Automakers around the world are going electric in an effort to curb the climate impact of cars. Completely changing the powertrains of millions of vehicles, however, will also have its consequences.
There’s the question of how to source the critical minerals needed to make electric vehicle batteries, of course, but there’s also the issue of what to do with those batteries once they’ve stopped powering their cars. A startup nonprofit formed by teams from Germany and India hopes to explore one potential solution to the latter problem.
Nunam will deploy batteries originally used in Audi’s test fleet of e-tron vehicles in three prototype electric rickshaws starting next year in India.
EV batteries are designed to last for the life of a car, but engineers said even after that, the batteries retain a large amount of power. Organizers hope the project can give them a second life: rickshaws, after all, don’t need to travel very fast or very far, so they won’t need a great deal of energy.
The project could pave the way to replacing the lead-acid batteries in the country’s conventional rickshaws, as well as reducing exhaust in urban corridors and curbing demand for coal-fired power.

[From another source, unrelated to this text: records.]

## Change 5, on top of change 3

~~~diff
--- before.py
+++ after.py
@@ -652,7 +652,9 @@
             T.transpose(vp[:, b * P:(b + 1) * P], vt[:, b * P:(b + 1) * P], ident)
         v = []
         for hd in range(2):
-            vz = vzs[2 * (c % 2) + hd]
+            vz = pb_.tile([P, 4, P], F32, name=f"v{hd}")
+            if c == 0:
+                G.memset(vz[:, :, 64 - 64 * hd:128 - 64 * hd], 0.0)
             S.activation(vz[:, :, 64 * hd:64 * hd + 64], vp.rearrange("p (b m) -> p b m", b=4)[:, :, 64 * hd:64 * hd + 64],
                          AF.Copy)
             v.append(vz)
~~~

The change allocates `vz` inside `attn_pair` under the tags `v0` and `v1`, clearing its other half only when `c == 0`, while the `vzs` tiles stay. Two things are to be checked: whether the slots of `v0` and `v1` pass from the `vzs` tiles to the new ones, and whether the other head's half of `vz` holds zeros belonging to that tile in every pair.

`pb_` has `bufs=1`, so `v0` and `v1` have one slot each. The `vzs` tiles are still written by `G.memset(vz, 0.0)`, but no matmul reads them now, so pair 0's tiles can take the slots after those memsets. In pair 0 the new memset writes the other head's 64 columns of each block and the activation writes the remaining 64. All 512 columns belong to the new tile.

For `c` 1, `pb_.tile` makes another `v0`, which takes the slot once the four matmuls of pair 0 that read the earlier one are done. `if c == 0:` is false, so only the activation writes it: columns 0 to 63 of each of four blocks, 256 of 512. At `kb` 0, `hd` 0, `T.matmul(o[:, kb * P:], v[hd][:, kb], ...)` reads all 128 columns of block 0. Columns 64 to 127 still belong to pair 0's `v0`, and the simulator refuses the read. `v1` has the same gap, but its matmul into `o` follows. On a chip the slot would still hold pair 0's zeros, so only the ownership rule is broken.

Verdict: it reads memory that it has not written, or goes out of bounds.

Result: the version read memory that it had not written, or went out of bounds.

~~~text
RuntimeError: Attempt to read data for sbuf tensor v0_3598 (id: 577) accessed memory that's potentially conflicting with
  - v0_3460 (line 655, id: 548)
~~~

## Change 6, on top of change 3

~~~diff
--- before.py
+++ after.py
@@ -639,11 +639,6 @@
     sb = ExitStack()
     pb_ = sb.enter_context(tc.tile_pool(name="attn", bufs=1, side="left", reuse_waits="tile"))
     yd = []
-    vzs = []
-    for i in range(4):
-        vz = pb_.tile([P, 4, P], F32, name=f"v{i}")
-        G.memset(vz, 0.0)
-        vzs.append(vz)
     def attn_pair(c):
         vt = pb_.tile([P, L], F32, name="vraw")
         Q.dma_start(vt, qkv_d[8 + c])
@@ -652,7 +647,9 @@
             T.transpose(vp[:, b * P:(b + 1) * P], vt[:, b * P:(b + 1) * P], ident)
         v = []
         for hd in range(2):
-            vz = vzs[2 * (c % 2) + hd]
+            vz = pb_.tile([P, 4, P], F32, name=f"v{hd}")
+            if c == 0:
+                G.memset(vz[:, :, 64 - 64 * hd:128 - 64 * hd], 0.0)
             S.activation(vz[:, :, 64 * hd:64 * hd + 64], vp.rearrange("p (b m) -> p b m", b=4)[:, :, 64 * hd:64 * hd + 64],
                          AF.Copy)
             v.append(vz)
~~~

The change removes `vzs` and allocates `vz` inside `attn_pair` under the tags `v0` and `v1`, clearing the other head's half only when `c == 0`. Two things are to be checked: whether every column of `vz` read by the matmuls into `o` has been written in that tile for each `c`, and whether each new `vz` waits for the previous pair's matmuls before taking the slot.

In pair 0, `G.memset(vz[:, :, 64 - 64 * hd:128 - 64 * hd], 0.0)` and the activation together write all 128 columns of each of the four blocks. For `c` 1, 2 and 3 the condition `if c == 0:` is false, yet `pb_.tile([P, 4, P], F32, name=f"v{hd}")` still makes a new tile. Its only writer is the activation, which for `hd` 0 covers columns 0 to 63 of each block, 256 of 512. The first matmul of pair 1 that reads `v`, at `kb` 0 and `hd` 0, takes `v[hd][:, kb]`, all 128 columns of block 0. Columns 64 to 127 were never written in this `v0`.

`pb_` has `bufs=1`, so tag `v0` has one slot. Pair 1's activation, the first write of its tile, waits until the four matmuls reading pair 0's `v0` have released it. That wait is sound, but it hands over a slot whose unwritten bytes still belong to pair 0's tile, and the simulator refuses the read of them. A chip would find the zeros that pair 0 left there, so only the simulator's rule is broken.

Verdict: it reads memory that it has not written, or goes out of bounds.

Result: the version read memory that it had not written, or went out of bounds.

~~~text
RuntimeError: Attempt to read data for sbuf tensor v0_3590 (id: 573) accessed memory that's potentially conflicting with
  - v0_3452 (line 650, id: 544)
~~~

The carts would recharge using rooftop solar charging stations.
Organizers hope to particularly help women in India, who could be able to use the rickshaws to move goods to and from marketplaces by themselves.
And although the rickshaw might be the end of the road for the batteries, so to speak, they could live on as LED lighting or other stationary power sources — anything, officials said, to get every drop of power out of them before recycling them.